3.在超净台中，加适量预热好的培养基到无菌摇瓶中，以细胞终密度为6-7×105/ml接种细胞（也可1000rpm，5min离心后弃上清，用预热好的培养基重悬并调整细胞密度为6-7×105/ml），转移到无菌摇瓶中；

4. 摇瓶置于37°C，8% CO2的培养箱中的摇瓶架上，125rpm培养。

注：CHO-S细胞对氧的要求较高，因此，悬浮培养必须具有高表面积体积比，否则细胞的生长会受到抑制。培养基的体积不能超过摇瓶的五分之二；即100毫升的摇瓶不能超过40ml培养基，250ml摇瓶不能超过100ml培养基。

CHO-S细胞冻存

1.细胞计数：

1)洗净晾干血小板计数板和盖玻片，将盖玻片完全覆盖计数区

2)充分混匀细胞，取少量(0.1-0.5ml)细胞悬液与等体积的染色液台盼蓝混合，移液器吹吸混合均匀，用移液器取20ul混合液从盖玻片两端(与中间凹槽平行的两端)分别打入细胞，以细胞悬液刚好浸湿盖玻片为佳

3)显微镜下，数四个计数区的总细胞数，无活性细胞染成蓝色，活细胞不被染色

4)细胞密度=细胞总数/4×10000×2

这里10000是不变的，因为计数的细胞是在体积为1mm×1mm×0.1mm即10-4cm3计数池内，1cm3=1ml，将四个计数区的细胞数除以4取平均数，乘2是补偿加等体积台盼蓝形成的稀释。

5)细胞活性=活细胞数/细胞总数×100%

注:细胞密度高时，可调整细胞悬液和台盼蓝的比例，计数时乘以相应的稀释倍数即可。

2.当细胞密度达到传代密度且细胞活性在90%以上时，可以冻存细胞。

3.37°C水浴预热培养基。

4.在超净台中将要冻存的细胞移入离心管，1000rpm离心5min。

5.弃上清，用90%培养液+10%DMSO的混合液重悬细胞，并调整细胞密度为5-10×106/ml。

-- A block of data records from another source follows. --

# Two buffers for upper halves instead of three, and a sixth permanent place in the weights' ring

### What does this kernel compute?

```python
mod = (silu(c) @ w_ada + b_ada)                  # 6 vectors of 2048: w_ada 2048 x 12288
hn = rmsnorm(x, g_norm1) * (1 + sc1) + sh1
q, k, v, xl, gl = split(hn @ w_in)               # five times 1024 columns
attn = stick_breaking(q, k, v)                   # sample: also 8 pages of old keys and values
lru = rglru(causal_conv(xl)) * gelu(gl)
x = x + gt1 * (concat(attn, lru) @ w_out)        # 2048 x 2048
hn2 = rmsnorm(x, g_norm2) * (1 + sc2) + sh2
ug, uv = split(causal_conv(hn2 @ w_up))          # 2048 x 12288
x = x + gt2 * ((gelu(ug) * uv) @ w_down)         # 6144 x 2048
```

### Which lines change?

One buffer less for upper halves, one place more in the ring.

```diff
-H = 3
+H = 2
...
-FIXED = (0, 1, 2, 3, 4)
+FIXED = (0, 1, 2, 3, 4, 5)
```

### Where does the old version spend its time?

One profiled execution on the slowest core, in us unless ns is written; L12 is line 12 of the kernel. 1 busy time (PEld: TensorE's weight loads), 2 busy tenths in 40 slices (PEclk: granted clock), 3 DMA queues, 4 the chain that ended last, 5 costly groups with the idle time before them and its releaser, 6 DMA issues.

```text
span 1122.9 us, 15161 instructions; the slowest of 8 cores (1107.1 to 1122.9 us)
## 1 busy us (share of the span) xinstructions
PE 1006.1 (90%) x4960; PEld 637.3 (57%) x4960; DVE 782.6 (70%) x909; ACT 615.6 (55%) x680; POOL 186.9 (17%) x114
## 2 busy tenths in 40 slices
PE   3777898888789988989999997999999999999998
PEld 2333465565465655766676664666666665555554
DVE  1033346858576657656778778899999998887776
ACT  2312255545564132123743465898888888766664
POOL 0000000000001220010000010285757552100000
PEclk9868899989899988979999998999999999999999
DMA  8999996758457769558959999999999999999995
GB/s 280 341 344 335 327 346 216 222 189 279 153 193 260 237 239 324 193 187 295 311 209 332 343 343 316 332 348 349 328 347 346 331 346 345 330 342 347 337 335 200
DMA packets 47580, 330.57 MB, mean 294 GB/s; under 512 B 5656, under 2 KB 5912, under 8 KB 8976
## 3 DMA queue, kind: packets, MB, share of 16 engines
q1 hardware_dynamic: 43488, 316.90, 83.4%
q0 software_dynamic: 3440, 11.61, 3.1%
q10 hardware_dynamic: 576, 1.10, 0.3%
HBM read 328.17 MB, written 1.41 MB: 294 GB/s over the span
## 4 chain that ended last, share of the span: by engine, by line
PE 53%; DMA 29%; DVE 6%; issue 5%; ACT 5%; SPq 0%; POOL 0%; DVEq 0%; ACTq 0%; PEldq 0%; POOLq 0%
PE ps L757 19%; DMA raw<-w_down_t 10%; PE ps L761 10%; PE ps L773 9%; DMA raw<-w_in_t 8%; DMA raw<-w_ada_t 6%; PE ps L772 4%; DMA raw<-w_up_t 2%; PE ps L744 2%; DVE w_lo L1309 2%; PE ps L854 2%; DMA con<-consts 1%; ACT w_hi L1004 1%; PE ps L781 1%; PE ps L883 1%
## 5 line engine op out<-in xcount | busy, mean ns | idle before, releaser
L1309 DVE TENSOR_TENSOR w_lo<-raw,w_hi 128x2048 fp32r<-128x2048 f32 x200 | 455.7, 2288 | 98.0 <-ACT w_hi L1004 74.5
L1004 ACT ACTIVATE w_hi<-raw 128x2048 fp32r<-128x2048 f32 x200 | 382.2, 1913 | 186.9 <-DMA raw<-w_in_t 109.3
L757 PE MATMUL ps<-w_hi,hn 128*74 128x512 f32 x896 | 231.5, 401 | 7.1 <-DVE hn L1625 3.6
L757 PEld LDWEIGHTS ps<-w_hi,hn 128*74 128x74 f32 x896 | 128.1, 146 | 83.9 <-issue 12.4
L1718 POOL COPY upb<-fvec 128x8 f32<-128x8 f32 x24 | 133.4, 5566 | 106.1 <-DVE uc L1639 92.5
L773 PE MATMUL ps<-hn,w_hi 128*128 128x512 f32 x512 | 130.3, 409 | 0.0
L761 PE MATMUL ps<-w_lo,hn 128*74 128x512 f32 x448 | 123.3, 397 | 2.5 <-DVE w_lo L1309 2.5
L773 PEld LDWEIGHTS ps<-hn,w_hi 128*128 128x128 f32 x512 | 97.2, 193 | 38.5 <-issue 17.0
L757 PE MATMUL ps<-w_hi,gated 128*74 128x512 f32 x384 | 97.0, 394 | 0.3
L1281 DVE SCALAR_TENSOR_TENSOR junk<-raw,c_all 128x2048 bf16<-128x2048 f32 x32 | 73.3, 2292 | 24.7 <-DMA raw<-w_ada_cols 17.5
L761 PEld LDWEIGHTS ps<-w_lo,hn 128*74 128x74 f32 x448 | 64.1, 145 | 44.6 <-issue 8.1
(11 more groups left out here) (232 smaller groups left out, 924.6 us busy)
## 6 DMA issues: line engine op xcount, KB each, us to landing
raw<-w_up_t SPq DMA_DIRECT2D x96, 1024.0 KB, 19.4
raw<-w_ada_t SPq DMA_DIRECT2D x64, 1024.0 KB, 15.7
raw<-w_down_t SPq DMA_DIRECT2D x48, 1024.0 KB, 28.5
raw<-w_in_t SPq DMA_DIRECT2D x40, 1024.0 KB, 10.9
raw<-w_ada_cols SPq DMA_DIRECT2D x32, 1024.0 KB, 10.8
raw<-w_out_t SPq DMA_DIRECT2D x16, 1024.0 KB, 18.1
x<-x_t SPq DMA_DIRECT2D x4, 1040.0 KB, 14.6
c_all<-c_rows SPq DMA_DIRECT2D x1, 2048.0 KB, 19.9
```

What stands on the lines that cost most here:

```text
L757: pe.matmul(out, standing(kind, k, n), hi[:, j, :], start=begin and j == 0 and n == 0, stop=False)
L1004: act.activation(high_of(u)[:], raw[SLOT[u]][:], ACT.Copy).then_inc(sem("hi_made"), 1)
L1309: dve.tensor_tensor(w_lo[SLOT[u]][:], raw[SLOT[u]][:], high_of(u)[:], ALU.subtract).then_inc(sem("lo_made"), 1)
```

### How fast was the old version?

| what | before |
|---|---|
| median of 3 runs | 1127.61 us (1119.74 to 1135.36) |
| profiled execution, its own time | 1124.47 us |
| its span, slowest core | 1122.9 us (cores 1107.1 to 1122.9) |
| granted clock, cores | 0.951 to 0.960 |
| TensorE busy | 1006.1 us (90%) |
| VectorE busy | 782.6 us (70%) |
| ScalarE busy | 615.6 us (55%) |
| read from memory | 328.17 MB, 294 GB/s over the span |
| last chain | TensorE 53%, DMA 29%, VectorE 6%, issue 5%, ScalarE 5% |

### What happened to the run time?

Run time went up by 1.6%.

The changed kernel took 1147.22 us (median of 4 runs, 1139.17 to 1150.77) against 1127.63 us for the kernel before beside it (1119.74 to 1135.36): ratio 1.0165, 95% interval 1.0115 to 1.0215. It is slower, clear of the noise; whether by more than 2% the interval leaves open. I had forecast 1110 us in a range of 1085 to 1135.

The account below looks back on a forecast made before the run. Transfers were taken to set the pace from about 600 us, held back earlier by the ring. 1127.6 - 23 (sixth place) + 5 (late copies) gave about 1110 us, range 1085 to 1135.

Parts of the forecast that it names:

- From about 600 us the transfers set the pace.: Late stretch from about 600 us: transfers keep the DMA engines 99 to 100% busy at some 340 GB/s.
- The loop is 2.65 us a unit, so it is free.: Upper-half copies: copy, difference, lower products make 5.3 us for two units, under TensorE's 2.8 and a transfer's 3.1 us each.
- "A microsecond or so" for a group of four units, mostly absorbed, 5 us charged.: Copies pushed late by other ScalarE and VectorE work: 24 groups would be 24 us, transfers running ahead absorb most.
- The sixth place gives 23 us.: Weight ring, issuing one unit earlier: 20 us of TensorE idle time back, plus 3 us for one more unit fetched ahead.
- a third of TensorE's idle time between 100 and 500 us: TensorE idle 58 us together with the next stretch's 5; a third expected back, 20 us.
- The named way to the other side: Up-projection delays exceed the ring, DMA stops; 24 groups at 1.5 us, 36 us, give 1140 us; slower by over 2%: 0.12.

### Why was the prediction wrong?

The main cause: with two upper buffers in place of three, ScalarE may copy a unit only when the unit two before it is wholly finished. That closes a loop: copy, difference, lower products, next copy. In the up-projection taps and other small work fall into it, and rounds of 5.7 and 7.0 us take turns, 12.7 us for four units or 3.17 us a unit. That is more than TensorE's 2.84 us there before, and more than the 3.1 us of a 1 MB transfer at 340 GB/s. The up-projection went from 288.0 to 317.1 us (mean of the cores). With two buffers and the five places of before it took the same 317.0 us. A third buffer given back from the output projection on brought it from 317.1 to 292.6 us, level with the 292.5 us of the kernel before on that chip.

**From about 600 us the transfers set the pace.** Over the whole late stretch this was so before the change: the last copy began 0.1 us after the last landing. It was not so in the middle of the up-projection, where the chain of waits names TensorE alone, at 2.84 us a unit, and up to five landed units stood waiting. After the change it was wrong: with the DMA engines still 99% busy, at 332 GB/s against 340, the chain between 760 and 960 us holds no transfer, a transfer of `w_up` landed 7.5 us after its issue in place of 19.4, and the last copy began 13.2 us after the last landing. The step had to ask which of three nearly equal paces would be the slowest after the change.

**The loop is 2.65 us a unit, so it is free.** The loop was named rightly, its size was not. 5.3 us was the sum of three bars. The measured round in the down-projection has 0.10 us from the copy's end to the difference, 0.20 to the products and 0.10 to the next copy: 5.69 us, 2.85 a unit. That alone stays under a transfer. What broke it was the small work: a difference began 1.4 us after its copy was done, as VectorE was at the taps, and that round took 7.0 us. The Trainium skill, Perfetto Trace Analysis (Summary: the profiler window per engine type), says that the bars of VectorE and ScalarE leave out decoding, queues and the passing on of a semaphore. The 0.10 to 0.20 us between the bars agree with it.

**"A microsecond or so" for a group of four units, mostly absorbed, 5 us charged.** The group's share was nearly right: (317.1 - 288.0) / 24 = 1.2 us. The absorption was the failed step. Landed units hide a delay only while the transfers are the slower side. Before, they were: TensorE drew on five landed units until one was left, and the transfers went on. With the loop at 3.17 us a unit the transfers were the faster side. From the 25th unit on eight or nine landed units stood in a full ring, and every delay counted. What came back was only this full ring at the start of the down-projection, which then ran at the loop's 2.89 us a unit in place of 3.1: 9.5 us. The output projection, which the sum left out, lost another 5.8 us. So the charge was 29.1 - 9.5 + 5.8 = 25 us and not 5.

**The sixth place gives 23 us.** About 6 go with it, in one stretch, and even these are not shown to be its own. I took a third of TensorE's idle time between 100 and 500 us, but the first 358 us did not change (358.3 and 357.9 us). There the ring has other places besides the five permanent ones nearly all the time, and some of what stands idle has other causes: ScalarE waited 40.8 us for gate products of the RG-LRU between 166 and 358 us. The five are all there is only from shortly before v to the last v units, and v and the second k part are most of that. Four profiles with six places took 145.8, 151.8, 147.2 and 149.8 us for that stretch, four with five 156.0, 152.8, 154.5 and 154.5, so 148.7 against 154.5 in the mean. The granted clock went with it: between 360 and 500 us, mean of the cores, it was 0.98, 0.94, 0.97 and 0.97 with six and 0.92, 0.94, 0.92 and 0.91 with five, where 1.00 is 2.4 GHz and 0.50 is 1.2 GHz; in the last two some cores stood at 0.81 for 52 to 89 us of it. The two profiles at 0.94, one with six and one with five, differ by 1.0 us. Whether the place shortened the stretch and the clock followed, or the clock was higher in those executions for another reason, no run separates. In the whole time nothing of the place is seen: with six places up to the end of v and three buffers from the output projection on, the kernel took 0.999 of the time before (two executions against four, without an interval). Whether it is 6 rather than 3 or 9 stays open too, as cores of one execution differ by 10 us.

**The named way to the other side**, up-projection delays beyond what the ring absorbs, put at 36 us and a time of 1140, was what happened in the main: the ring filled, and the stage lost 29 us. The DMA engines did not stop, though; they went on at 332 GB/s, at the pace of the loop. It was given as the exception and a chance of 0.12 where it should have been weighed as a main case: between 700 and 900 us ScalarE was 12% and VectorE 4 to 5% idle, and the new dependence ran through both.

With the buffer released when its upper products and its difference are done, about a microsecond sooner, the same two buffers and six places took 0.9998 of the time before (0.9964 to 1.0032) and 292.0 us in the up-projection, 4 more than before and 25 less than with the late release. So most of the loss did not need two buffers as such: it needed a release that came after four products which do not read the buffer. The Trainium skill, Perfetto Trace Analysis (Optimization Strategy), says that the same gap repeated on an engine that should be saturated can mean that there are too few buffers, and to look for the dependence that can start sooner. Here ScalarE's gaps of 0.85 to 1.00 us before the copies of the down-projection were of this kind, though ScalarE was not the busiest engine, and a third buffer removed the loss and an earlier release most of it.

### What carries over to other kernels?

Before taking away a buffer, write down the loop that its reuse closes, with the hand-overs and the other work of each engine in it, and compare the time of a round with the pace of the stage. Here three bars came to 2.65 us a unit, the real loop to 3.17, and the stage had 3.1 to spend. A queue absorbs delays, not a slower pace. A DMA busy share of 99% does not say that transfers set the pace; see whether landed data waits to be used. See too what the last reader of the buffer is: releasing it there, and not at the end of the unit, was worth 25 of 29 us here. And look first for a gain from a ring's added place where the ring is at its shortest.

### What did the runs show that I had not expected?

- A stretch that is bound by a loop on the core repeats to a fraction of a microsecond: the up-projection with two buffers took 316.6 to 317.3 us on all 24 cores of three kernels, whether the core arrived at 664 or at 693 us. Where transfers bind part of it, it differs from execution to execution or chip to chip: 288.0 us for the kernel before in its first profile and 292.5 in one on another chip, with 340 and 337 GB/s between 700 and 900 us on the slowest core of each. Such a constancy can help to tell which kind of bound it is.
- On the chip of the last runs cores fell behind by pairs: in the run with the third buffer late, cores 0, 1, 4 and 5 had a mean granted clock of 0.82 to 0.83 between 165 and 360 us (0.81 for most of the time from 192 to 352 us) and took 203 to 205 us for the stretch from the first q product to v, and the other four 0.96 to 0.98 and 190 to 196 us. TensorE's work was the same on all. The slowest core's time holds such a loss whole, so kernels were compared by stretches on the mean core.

6.将细胞悬液分装到冻存管中(1-1.5ml/管)。

7.将装有细胞的冻存管放入程序降温冻存盒，-20°C放1-2h后，-80°C过夜，然后快速转移到液氮中。

CHO-S细胞贴壁培养

1.37°C水浴预热培养基（CHO细胞无血清培养基+10%FBS）；
2.从液氮中取出细胞迅速放入37°C水浴快速解冻（解冻后不要继续暖细胞）；
3.在超净台中加入5ml培养基重悬细胞，1000rpm离心5min；
4.弃上清，加入5ml培养基重悬细胞后转入T25培养瓶中，轻轻晃匀；
5.置于37°C，8% CO2培养箱中培养；

6.4-6小时后，用新鲜的培养基给细胞换液后继续培养；

7.每天观察细胞的状态和长势；

8.当细胞融合度达到90%以上时，给细胞传代；

9.在超净台中，弃培养基，加入2-5mlPBS清洗细胞后，再加入1ml胰酶消化细胞；

10.显微镜下观察到细胞变圆，有细胞开始脱离瓶壁时，加入5ml培养基（CHO细胞无血清培养基+10%FBS）终止消化；

11.用移液器轻轻吹下瓶壁上剩余的细胞，并轻轻吹打将细胞吹散；

12.将细胞移入离心管中，1000rpm离心5min；

13.弃上清，加入15-20ml的培养基（含血清）重悬细胞后转入T75培养瓶中或按适当比例传到T25瓶中（确保细胞贴壁后融合度在25-50%之间），细胞密度在1×104 cells/cm2 (2.5×105 cells/T-25瓶），混匀细胞悬液，确保细胞均匀分布；

14.将培养瓶置于37°C，8% CO2的无菌培养箱中培养。